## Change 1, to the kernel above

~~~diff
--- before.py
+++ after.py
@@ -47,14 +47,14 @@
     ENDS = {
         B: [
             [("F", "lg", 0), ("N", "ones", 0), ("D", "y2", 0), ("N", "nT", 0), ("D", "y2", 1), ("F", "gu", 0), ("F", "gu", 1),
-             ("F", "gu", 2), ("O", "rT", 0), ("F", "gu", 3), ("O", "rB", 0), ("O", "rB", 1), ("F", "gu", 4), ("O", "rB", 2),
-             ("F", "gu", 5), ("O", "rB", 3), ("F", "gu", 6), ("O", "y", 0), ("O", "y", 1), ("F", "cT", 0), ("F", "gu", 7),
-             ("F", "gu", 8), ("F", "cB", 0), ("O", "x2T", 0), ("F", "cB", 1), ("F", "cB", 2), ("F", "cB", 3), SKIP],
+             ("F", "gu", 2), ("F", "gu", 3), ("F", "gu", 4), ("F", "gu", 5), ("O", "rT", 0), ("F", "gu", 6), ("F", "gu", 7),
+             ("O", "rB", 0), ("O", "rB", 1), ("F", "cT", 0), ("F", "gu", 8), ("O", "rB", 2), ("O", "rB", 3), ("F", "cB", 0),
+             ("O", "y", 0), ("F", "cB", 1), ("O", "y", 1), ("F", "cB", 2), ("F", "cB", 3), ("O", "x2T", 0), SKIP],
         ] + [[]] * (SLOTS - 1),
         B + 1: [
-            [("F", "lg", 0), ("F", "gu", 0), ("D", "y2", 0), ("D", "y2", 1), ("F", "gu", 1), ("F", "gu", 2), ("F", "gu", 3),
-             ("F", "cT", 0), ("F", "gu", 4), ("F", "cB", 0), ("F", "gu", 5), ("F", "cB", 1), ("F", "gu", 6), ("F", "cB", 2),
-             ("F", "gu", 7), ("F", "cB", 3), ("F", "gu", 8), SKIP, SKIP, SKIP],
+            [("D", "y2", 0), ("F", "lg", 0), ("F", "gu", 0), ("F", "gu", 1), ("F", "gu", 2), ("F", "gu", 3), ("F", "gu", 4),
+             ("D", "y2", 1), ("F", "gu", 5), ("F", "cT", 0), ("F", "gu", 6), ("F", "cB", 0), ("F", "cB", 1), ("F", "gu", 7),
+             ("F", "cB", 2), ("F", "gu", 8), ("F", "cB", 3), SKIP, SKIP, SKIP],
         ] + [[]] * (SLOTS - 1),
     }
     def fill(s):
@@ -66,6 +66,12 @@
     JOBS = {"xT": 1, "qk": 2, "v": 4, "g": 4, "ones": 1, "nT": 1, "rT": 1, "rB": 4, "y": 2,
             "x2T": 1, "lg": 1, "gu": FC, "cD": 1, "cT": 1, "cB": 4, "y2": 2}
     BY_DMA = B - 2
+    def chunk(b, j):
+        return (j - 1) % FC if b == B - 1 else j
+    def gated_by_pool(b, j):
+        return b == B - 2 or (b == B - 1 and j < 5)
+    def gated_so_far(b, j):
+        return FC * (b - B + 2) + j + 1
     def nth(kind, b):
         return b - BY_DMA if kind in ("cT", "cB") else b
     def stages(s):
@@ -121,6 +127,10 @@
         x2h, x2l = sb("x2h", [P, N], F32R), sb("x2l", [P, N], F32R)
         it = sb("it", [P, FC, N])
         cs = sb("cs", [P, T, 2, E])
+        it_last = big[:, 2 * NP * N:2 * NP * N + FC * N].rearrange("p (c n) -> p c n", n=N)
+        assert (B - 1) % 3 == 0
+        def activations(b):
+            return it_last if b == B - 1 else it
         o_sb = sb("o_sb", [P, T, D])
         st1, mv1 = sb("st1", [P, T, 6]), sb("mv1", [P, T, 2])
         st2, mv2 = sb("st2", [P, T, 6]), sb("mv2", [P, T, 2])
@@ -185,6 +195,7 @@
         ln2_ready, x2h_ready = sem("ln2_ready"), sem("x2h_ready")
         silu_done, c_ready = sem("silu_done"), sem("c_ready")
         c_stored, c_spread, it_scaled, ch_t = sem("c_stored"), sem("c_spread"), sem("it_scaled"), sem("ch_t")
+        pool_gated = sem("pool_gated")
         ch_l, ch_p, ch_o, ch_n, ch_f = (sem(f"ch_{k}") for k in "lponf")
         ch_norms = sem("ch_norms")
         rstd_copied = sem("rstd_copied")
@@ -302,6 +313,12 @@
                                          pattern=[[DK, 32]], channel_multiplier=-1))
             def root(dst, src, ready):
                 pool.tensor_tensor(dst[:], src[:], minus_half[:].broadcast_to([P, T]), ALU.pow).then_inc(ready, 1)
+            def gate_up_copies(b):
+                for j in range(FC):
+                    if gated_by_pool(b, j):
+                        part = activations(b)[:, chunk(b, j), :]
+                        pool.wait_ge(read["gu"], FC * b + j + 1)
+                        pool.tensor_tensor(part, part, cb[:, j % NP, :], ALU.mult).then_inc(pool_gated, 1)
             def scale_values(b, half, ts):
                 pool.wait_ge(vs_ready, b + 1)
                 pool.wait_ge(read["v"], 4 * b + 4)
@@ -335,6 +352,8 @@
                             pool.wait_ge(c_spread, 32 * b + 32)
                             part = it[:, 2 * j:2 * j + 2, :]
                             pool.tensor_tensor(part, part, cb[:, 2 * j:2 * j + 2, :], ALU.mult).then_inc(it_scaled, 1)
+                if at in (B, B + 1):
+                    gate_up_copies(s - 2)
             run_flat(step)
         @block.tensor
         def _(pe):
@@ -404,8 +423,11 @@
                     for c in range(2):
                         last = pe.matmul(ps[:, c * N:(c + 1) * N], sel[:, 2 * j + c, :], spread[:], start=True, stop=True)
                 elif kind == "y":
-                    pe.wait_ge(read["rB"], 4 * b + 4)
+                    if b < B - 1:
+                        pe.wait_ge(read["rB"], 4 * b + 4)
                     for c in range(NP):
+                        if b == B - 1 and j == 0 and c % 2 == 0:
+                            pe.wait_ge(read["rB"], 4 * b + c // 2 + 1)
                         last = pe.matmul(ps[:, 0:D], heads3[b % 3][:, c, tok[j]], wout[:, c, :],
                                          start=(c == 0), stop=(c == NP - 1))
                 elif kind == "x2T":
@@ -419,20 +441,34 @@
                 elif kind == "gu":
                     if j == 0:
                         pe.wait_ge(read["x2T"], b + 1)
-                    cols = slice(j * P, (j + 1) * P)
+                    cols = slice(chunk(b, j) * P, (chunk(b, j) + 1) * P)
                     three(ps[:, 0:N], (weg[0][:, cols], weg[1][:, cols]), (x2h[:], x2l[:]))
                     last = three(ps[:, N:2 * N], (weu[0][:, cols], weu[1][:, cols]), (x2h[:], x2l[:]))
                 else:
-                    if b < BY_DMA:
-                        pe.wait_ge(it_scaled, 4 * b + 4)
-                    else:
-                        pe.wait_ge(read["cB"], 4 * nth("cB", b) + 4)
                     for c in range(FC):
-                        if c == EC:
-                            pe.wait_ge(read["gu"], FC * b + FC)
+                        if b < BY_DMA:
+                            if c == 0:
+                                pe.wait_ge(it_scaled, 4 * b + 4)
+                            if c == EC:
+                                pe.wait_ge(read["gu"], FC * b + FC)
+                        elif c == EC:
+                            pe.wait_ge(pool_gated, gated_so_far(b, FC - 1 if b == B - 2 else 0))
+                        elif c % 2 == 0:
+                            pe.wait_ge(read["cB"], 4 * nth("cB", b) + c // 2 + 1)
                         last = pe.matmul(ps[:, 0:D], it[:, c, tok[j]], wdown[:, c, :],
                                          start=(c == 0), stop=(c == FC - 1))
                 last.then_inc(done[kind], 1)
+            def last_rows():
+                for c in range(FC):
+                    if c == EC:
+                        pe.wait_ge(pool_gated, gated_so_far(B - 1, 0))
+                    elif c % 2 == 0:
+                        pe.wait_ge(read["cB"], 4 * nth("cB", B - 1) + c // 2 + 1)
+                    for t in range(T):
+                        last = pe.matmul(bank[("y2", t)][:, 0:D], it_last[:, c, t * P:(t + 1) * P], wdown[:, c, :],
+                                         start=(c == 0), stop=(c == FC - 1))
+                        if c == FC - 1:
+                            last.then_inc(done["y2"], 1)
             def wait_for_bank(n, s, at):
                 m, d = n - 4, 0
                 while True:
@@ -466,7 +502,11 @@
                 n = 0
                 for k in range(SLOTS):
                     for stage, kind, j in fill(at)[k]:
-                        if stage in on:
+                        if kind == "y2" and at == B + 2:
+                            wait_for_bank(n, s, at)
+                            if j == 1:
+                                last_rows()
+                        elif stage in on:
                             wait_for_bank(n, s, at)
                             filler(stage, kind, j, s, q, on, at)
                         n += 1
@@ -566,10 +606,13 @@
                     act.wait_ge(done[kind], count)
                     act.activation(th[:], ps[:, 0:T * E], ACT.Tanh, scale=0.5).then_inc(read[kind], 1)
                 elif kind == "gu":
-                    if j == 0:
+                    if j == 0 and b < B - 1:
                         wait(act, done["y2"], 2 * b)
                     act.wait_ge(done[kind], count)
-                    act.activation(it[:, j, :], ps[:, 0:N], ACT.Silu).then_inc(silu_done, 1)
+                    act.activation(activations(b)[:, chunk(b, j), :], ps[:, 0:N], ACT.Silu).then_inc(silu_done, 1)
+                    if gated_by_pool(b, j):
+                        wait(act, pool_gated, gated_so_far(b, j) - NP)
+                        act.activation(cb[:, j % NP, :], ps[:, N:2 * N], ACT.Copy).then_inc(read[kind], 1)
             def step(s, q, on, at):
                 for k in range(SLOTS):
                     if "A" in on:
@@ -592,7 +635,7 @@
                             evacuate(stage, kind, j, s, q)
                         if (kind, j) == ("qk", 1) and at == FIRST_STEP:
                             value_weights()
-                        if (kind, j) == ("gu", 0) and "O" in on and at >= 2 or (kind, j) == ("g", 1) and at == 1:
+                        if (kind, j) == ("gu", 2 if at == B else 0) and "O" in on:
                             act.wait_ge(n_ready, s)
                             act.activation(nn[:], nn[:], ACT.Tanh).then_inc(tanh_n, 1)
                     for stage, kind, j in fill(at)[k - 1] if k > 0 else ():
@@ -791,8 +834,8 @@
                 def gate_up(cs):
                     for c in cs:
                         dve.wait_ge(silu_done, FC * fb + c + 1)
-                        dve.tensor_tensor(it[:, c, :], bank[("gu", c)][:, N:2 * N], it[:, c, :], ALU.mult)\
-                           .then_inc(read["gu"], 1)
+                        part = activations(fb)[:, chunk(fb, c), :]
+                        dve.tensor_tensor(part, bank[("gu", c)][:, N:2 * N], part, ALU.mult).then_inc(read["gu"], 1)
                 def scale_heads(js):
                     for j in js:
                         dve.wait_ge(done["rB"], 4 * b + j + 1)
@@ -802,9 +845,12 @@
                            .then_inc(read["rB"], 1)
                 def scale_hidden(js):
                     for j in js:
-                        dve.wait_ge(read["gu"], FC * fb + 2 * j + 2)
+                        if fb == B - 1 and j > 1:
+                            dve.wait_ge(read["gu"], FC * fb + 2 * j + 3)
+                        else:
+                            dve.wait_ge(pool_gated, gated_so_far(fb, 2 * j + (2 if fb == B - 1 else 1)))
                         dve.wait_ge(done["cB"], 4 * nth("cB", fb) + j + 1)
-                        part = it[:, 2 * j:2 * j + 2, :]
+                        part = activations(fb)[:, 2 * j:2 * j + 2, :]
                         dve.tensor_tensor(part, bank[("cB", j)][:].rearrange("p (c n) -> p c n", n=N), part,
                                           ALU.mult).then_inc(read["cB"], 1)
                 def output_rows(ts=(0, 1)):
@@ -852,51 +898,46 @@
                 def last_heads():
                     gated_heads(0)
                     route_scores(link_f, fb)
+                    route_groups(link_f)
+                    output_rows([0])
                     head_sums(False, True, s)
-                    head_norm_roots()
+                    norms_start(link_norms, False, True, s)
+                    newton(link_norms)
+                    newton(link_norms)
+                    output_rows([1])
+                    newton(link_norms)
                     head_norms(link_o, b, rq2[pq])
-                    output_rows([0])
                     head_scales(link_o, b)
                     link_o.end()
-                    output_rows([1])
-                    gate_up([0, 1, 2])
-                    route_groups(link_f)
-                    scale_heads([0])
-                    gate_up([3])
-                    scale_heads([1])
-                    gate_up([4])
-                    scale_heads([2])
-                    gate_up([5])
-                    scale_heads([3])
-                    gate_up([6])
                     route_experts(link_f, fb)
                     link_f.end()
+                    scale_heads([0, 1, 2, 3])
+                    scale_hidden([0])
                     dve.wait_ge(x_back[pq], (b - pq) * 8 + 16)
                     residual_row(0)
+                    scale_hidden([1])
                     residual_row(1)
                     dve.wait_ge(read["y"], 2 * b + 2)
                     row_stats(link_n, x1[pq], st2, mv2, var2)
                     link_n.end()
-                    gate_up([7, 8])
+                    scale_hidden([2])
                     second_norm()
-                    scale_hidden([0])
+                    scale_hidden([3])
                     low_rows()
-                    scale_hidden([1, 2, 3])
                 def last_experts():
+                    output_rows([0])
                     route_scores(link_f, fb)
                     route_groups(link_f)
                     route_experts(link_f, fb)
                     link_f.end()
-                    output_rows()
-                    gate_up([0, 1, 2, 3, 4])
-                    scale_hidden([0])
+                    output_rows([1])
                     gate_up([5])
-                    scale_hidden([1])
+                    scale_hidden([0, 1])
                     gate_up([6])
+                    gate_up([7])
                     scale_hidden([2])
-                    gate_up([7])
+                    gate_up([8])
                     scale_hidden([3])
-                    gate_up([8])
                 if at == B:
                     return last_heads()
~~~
______
What needs duplicating is the run of lines from the one containing "gate_up([0, 1, 2, 3, 4])" through the last line of the entries above, exact and complete.

-                    gate_up([0, 1, 2, 3, 4])
-                    scale_hidden([0])
+                    output_rows([1])
                     gate_up([5])
-                    scale_hidden([1])
+                    scale_hidden([0, 1])
                     gate_up([6])
+                    gate_up([7])
                     scale_hidden([2])
-                    gate_up([7])
+                    gate_up([8])
                     scale_hidden([3])
-                    gate_up([8])
                 if at == B:
                     return last_heads()
~~~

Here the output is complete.